The Dockerfiles are grouped by RL toolkit and toolkit version. Within that, they are separated by framework (if needed). For e.g., the Dockerfile for Coach v0.11.0 with MXNet framework can be found at: coach/docker/0.11.0/Dockerfile.mxnet.

For toolkits Ray and Coach, the Dockerfiles use deep learning framework images provided by SageMaker as their "base" images.

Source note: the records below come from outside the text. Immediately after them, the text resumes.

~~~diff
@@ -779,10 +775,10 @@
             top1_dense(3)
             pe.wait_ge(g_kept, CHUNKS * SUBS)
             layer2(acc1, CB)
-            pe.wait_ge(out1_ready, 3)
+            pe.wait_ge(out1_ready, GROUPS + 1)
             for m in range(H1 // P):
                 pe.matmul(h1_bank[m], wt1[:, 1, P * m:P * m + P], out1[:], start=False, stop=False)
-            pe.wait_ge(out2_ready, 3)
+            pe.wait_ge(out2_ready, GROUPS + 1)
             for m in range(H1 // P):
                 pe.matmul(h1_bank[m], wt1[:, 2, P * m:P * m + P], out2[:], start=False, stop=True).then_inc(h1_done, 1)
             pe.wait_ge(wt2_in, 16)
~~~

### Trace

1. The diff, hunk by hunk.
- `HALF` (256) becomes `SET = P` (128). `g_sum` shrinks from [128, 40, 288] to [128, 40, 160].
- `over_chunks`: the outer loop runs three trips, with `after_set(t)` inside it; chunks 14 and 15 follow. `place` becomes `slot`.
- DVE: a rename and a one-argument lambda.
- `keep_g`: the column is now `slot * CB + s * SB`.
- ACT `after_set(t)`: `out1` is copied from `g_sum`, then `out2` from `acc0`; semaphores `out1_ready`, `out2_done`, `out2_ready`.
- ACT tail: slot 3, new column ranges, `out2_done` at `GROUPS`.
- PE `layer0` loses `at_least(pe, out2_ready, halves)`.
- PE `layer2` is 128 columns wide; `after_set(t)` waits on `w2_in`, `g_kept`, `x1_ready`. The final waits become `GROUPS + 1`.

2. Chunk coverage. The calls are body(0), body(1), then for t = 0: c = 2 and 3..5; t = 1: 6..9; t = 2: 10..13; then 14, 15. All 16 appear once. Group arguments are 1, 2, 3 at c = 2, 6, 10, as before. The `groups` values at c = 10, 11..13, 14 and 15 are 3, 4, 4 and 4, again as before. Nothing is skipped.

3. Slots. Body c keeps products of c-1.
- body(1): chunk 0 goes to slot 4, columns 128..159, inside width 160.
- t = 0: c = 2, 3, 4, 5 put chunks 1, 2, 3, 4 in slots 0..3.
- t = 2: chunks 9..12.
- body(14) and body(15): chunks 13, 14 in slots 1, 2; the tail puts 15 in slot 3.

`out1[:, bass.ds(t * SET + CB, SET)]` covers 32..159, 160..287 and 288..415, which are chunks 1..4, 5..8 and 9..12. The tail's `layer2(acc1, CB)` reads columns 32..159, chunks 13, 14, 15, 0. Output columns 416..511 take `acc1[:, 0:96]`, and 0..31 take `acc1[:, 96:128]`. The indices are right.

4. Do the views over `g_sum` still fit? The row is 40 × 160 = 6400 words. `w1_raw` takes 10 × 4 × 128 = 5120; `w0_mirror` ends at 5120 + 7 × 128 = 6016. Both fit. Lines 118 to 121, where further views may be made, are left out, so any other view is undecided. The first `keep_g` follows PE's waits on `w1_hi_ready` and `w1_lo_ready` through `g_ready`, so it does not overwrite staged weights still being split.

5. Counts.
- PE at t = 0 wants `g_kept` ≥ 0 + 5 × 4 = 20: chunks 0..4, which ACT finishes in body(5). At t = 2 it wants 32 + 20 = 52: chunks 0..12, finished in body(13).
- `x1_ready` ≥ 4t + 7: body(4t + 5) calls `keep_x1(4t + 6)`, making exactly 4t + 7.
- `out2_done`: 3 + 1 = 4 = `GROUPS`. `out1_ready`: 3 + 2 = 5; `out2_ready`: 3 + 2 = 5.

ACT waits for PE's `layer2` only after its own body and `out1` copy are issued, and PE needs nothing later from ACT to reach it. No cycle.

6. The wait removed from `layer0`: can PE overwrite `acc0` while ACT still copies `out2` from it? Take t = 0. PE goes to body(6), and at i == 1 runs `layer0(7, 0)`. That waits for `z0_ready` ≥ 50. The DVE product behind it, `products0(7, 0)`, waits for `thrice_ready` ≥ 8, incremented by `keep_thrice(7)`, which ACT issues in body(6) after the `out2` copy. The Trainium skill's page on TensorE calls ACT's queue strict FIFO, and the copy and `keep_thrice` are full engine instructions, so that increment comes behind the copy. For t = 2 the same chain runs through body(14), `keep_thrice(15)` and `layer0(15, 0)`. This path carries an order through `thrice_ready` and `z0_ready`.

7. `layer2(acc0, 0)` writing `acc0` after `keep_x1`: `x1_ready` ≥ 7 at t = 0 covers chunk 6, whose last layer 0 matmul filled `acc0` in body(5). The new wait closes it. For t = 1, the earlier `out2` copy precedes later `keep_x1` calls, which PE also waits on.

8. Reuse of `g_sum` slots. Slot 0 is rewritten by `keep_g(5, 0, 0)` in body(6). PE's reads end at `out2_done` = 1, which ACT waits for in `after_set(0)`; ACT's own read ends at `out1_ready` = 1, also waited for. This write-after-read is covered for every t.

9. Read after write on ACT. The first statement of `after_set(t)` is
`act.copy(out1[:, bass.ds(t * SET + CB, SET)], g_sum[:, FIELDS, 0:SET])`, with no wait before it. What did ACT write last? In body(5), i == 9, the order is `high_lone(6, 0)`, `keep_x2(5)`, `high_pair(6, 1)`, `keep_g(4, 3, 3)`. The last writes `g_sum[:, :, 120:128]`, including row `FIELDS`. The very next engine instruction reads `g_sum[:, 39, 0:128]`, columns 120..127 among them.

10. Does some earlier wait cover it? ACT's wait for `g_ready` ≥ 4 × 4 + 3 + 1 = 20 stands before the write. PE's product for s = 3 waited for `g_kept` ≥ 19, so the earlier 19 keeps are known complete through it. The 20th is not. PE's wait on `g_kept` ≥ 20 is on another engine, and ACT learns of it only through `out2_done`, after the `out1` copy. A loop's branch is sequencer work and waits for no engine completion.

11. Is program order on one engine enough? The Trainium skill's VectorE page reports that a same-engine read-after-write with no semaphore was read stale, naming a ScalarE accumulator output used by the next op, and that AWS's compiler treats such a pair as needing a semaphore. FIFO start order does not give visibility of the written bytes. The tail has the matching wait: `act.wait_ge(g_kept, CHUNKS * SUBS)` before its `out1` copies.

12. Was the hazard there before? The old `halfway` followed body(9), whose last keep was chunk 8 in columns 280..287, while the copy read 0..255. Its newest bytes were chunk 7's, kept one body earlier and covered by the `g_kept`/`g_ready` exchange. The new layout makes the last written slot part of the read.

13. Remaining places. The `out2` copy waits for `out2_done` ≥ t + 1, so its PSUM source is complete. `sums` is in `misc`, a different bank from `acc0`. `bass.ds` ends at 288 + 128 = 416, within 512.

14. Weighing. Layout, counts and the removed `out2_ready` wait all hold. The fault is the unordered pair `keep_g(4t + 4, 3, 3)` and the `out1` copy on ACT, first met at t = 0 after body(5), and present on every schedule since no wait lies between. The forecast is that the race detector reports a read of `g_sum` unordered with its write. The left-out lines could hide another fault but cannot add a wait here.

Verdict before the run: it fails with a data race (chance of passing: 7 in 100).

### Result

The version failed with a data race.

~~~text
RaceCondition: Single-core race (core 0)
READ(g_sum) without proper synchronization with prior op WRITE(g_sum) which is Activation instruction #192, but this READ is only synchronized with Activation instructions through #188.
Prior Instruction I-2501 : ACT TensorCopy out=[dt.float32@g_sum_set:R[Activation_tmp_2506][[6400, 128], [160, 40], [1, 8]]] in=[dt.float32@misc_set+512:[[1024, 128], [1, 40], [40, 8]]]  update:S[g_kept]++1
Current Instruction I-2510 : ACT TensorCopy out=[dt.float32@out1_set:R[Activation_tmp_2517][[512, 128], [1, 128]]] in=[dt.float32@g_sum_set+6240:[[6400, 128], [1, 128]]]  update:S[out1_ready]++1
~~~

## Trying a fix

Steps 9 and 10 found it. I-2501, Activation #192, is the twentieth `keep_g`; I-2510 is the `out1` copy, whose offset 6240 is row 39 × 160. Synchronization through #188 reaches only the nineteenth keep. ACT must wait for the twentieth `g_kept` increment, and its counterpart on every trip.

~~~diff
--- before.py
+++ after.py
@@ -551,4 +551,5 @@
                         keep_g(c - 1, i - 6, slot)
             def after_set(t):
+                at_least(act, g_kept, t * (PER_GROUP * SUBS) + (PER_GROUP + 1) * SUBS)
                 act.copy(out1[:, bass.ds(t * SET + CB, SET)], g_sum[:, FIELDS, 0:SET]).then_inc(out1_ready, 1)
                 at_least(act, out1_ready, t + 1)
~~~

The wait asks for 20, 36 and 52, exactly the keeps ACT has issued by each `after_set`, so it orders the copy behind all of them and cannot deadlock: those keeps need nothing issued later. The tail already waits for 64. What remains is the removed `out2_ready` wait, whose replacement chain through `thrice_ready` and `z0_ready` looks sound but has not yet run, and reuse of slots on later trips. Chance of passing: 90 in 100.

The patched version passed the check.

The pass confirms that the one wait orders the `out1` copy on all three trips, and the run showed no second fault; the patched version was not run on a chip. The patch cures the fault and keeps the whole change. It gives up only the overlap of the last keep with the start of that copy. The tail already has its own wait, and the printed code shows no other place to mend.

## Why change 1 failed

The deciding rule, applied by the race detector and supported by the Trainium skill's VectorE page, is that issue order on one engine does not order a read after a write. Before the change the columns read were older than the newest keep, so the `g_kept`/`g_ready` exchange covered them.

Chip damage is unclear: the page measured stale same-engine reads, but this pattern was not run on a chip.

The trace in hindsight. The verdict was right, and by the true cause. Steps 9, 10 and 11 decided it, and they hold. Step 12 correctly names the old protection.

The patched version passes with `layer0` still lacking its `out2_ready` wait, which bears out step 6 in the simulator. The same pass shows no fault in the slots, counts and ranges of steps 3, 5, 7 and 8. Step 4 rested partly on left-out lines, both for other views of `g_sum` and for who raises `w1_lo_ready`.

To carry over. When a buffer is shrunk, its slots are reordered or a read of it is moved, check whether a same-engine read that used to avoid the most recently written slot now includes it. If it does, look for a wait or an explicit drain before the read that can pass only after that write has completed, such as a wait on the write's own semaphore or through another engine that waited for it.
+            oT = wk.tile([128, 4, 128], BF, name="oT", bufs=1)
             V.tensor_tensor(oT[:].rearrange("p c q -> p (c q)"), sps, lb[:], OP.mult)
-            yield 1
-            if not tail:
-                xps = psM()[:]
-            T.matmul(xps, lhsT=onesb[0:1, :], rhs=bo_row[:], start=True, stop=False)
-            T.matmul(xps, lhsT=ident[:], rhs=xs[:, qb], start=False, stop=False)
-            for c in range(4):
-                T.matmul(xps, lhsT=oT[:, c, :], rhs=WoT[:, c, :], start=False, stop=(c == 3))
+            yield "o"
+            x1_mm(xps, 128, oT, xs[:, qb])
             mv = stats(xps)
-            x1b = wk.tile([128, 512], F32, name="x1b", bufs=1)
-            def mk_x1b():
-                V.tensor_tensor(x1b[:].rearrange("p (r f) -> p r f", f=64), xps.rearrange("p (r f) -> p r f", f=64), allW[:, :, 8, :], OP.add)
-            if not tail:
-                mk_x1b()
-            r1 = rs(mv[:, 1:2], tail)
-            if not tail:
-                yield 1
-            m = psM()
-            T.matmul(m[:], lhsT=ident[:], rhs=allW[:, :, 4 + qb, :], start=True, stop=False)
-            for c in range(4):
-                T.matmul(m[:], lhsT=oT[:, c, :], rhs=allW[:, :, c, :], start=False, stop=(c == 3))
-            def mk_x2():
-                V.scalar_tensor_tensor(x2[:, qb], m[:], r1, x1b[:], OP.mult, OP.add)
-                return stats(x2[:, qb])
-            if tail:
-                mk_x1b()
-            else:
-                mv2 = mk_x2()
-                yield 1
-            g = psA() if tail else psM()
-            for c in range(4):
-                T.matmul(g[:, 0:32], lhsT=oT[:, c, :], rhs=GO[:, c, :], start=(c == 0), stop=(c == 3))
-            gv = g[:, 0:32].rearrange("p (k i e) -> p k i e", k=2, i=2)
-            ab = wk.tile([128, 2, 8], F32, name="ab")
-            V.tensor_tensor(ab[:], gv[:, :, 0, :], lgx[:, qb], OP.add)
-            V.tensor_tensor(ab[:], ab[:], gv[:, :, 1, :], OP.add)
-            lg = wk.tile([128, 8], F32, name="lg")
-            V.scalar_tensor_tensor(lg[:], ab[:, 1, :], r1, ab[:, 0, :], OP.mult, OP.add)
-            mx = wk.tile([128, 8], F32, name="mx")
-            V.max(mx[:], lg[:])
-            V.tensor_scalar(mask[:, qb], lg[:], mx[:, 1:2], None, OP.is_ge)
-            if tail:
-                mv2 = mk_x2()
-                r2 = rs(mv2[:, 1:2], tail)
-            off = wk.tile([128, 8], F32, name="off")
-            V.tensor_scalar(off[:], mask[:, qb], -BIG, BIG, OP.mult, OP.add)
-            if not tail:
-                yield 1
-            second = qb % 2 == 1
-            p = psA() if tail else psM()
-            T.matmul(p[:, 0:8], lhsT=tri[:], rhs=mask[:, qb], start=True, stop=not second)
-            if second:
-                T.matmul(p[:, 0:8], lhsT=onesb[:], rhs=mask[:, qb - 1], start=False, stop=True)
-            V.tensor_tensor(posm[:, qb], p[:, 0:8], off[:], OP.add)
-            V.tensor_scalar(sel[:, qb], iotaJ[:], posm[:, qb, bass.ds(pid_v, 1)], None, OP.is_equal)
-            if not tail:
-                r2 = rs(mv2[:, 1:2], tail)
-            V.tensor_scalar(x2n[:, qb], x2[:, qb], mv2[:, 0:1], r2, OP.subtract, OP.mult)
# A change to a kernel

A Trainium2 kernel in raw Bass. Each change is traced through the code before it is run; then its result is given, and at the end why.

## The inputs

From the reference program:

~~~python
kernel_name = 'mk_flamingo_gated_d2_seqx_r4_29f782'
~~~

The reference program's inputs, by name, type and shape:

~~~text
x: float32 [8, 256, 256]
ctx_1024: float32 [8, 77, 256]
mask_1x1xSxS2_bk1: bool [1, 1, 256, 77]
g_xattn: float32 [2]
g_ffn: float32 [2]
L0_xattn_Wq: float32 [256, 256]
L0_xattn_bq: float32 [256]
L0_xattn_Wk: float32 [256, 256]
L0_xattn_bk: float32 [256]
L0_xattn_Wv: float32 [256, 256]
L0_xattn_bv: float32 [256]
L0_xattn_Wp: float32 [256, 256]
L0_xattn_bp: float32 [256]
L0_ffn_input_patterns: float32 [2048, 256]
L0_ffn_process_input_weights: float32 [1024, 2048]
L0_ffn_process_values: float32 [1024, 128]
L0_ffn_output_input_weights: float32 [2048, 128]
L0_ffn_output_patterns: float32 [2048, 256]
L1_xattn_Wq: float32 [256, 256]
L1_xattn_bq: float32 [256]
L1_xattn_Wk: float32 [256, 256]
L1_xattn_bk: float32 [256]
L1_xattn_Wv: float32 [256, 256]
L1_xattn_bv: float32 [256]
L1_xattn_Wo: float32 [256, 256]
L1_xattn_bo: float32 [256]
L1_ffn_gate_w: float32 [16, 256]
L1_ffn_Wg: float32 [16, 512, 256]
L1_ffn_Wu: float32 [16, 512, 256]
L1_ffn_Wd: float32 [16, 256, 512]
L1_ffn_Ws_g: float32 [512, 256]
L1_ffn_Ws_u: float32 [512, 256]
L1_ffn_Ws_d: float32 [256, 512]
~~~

These "base" images are specified with the following naming convention:

520713654638.dkr.ecr.<region>.amazonaws.com/sagemaker-<framework>:<framework_version>-<processor>-py3
  • <framework> can be tensorflow-scriptmode (with <framework_version> 1.11.0 or higher depending on the toolkit requirements) or mxnet (with <framework_version> 1.3.0 or higher depending on the toolkit requirements);
  • <processor> can be cpu or gpu;
  • for valid <region> values please see list of supported SageMaker regions.

Before building images:

Pull deep learning framework "base" image, which require Docker, AWS credentials, and AWS CLI.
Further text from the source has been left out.